All lines from the first one in the listing below to the one holding "- TensorE turns", inclusive, are to be copied exactly.

• • •

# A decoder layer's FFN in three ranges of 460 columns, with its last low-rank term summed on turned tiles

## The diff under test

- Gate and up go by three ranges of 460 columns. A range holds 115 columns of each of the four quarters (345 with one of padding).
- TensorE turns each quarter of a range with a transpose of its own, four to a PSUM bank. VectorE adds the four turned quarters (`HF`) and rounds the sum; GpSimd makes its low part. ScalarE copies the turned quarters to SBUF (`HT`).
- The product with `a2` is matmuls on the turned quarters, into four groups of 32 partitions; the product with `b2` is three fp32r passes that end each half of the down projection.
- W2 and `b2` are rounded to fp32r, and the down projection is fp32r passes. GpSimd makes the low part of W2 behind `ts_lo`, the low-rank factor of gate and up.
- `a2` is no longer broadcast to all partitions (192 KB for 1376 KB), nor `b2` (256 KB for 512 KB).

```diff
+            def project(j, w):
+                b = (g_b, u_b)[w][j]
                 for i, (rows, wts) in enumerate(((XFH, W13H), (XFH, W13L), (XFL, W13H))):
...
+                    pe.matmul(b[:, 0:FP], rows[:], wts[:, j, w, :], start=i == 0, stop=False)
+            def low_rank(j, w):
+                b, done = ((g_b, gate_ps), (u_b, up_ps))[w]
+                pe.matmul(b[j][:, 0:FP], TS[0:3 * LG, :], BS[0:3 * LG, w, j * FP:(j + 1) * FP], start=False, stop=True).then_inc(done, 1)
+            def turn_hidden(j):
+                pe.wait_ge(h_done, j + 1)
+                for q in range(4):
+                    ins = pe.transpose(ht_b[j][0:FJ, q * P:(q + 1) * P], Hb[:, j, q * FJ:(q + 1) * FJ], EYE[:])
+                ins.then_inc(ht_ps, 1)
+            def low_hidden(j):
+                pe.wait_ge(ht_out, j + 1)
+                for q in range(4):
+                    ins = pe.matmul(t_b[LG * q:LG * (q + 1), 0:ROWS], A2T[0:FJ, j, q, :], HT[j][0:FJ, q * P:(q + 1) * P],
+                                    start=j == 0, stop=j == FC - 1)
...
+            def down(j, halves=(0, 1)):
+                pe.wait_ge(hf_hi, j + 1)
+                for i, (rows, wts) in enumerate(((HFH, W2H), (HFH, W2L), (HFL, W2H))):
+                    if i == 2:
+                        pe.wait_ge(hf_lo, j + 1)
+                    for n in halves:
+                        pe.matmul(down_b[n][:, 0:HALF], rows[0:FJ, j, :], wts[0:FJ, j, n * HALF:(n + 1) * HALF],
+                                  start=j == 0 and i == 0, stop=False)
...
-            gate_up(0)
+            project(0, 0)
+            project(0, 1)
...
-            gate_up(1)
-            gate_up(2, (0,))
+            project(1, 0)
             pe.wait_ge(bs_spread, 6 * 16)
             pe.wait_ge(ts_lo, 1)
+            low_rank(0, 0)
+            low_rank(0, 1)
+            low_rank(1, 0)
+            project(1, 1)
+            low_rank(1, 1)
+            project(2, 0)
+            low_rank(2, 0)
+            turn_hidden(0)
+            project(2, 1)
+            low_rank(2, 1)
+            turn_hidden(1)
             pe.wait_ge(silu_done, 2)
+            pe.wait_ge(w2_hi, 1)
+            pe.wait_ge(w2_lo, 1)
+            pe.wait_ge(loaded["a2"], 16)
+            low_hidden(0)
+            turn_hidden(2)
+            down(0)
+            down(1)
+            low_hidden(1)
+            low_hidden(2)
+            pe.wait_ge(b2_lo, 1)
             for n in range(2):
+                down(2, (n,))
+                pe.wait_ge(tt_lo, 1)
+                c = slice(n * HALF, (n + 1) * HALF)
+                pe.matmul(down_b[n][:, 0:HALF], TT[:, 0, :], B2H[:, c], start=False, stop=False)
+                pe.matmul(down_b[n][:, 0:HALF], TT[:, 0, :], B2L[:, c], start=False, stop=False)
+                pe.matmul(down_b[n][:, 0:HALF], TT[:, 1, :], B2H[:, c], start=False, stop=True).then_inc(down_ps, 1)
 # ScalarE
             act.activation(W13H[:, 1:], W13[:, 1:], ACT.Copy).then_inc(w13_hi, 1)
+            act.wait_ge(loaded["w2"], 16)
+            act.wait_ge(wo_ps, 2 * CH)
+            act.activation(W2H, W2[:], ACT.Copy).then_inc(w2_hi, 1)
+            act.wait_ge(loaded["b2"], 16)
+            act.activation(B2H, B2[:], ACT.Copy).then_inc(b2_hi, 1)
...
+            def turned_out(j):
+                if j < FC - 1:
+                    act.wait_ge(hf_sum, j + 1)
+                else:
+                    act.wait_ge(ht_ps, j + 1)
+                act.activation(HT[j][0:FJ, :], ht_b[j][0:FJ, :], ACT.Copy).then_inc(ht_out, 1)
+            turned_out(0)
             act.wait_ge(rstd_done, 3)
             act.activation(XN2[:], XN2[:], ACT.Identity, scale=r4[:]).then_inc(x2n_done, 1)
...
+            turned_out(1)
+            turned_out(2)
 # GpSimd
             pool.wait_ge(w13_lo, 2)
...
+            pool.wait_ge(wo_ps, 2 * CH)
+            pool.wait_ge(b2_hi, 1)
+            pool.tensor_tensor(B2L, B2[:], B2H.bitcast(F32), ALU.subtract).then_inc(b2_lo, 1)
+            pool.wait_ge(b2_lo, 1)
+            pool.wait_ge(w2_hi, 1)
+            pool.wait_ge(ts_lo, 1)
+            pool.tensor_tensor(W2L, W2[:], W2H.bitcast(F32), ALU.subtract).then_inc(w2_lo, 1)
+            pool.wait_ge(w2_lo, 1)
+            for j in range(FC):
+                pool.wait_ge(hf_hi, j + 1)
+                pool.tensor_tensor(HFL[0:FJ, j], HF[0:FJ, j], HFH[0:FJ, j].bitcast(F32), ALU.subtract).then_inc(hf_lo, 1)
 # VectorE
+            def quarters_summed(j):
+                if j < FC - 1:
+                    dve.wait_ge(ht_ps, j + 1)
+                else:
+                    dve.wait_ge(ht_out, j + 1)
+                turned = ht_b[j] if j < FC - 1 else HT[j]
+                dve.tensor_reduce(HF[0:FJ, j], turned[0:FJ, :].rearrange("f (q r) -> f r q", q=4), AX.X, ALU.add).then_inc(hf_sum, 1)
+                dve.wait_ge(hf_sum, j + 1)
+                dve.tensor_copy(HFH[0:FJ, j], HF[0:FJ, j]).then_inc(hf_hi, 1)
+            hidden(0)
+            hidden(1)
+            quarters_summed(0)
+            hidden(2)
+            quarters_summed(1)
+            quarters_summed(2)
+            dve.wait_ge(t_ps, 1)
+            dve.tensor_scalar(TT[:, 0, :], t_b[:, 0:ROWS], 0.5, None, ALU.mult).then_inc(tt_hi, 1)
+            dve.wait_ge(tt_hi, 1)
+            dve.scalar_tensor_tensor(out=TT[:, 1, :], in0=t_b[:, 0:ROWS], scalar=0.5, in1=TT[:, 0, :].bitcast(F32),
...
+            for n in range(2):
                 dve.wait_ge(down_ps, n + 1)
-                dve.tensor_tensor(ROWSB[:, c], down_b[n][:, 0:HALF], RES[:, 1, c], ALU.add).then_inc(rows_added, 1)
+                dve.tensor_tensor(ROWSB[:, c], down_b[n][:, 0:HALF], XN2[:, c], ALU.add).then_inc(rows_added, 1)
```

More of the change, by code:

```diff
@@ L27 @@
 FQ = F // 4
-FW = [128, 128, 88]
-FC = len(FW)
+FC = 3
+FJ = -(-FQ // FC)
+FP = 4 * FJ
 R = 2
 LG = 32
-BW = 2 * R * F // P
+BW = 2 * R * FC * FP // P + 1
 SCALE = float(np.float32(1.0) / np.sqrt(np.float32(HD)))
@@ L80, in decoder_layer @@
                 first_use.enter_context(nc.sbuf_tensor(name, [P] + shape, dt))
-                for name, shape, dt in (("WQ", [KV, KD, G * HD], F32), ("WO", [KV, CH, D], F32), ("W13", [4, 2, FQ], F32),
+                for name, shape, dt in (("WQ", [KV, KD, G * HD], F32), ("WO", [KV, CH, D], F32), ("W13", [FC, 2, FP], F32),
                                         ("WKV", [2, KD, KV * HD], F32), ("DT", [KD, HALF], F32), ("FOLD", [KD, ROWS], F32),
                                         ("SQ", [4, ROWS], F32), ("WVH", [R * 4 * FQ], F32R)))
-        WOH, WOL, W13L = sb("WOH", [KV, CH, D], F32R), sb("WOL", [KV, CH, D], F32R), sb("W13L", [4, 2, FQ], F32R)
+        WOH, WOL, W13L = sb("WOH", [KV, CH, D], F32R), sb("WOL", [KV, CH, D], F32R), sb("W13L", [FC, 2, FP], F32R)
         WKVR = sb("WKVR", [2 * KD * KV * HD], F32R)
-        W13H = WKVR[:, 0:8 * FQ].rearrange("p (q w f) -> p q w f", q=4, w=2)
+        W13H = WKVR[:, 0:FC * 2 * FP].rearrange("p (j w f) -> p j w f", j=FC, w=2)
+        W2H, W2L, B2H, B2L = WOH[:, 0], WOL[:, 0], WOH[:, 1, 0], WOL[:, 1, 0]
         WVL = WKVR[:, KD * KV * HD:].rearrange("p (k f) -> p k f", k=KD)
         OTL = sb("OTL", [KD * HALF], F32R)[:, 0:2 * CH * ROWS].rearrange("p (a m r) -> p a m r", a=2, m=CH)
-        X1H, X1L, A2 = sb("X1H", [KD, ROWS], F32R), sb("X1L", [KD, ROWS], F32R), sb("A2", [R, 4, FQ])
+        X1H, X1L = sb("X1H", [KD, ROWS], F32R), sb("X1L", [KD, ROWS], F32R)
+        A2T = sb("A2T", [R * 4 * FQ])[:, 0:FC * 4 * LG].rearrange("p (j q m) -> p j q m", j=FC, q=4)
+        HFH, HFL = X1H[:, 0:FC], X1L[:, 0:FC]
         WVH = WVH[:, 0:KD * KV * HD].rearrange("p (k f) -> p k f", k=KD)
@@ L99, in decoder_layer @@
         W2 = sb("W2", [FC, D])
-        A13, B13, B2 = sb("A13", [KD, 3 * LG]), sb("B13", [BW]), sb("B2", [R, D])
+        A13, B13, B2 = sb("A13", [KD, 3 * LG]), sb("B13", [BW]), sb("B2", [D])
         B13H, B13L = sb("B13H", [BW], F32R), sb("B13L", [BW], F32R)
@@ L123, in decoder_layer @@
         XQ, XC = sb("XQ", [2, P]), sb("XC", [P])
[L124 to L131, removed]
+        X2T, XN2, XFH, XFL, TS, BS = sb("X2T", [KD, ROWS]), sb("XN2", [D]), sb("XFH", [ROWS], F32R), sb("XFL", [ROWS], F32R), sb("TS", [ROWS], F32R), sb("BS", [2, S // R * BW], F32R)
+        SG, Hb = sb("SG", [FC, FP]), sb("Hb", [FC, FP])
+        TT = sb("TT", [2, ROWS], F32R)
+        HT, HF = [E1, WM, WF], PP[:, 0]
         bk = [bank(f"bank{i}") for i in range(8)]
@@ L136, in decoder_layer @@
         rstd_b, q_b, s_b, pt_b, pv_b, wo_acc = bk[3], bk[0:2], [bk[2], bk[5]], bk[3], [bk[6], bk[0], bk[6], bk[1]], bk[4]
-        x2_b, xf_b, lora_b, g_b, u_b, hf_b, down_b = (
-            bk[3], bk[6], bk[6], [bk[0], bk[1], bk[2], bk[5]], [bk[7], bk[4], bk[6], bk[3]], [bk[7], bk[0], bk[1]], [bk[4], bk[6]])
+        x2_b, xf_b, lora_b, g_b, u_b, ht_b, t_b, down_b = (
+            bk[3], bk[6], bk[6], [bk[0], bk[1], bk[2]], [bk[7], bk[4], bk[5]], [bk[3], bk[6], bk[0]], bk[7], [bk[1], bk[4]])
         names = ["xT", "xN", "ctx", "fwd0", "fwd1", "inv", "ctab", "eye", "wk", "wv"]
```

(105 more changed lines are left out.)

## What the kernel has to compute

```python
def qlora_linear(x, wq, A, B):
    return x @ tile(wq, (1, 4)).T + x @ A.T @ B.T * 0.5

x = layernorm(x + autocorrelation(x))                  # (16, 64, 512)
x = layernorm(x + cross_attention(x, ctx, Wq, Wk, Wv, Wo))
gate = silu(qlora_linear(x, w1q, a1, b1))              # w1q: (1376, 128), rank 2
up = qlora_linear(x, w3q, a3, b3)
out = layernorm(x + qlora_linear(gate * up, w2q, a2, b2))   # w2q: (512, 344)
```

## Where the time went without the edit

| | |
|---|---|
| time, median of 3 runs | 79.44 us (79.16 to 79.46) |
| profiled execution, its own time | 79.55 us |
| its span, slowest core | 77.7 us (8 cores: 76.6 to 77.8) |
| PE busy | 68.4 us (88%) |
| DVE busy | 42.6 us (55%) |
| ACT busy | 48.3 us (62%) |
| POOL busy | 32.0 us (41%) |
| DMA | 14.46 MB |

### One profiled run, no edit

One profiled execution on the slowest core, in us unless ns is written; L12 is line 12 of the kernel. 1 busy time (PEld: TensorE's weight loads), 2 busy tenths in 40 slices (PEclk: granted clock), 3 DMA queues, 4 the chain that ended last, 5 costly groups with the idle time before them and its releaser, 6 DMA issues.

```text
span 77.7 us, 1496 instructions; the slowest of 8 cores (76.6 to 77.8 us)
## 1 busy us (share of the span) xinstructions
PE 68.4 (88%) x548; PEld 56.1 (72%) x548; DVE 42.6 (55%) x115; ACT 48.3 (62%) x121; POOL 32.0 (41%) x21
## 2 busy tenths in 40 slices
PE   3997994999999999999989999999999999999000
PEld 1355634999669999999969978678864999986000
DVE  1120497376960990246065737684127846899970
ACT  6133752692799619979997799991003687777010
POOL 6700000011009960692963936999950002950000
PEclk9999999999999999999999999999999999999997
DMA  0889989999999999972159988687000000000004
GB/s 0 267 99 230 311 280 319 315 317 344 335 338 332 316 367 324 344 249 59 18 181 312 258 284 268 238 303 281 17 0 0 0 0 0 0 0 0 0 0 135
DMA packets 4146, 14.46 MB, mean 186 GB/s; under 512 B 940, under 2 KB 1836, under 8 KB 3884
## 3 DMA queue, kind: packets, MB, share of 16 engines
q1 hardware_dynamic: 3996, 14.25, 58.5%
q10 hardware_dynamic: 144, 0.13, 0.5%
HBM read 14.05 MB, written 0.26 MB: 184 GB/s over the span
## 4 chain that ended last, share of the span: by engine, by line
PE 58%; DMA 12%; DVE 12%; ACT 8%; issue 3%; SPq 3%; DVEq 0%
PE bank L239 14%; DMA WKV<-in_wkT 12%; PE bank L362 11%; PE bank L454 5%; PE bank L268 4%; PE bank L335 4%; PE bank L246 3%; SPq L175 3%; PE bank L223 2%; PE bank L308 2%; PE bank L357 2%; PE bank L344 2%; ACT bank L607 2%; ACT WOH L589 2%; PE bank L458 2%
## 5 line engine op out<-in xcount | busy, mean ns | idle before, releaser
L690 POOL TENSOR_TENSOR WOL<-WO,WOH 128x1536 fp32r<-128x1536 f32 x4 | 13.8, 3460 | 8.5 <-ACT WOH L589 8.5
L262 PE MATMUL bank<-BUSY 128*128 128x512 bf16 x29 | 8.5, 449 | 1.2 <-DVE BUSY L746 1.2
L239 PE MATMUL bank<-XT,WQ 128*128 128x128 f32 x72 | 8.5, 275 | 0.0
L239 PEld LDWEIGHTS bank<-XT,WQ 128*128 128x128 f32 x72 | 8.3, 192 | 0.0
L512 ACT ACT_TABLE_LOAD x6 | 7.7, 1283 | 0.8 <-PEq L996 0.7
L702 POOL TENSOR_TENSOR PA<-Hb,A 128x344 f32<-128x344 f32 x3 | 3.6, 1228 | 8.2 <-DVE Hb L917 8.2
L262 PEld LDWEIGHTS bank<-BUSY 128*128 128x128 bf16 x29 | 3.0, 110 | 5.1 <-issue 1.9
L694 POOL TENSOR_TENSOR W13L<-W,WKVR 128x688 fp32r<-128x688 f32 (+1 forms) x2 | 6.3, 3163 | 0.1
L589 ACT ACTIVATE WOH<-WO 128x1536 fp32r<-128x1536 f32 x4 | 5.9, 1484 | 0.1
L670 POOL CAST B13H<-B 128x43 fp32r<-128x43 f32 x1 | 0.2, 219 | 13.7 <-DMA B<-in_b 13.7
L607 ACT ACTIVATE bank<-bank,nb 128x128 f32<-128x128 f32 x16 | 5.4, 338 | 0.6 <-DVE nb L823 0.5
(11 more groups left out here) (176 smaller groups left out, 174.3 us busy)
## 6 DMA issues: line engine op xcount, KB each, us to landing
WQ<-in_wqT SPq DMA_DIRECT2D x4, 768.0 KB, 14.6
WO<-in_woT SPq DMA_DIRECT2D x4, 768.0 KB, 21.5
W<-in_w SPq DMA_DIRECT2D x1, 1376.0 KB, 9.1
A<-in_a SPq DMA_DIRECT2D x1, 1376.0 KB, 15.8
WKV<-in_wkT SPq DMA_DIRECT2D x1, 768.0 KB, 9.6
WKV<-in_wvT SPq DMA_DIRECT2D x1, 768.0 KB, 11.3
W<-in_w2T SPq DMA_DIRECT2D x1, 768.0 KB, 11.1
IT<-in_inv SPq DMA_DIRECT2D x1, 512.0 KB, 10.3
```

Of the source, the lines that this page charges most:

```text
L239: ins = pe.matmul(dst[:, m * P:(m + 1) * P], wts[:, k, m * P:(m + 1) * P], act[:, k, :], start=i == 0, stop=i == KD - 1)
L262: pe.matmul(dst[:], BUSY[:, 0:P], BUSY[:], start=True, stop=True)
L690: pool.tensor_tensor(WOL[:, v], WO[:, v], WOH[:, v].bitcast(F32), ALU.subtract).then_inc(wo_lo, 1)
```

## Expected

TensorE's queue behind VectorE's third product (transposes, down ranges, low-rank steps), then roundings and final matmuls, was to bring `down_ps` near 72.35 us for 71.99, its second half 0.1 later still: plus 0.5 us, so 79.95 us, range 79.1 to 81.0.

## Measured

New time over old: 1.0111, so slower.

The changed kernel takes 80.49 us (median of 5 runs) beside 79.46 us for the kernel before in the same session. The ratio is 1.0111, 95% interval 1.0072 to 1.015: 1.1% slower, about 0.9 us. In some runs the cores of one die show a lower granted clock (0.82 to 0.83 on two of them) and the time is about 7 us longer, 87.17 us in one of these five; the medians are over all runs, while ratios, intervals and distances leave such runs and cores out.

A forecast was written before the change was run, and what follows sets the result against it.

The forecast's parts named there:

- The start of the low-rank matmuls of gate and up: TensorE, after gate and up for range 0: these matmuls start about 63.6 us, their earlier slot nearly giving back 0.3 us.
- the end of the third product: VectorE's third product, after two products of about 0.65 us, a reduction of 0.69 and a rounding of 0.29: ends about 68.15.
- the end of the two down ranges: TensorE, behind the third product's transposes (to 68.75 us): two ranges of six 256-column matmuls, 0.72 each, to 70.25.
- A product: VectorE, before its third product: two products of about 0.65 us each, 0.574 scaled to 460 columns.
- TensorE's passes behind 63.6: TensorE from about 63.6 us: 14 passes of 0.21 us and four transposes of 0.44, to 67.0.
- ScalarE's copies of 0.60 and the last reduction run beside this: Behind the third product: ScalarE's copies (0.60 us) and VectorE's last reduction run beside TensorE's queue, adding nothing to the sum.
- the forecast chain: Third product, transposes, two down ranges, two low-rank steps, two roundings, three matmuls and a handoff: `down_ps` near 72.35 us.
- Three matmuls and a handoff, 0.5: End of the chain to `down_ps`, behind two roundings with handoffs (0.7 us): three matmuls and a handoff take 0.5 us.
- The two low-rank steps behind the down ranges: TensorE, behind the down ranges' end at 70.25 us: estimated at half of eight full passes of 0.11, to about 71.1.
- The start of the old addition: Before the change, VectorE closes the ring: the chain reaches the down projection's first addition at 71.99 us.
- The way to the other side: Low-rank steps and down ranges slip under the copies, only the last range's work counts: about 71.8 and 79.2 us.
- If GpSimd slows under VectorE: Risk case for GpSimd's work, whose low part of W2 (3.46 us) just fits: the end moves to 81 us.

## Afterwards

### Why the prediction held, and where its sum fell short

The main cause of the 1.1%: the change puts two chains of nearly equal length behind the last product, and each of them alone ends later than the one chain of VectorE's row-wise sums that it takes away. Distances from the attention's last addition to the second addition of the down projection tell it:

• • •

▸ Solution to this exercise
# A decoder layer's FFN in three ranges of 460 columns, with its last low-rank term summed on turned tiles

## The diff under test

- Gate and up go by three ranges of 460 columns. A range holds 115 columns of each of the four quarters (345 with one of padding).
- TensorE turns each quarter of a range with a transpose of its own, four to a PSUM bank. VectorE adds the four turned quarters (`HF`) and rounds the sum; GpSimd makes its low part. ScalarE copies the turned quarters to SBUF (`HT`).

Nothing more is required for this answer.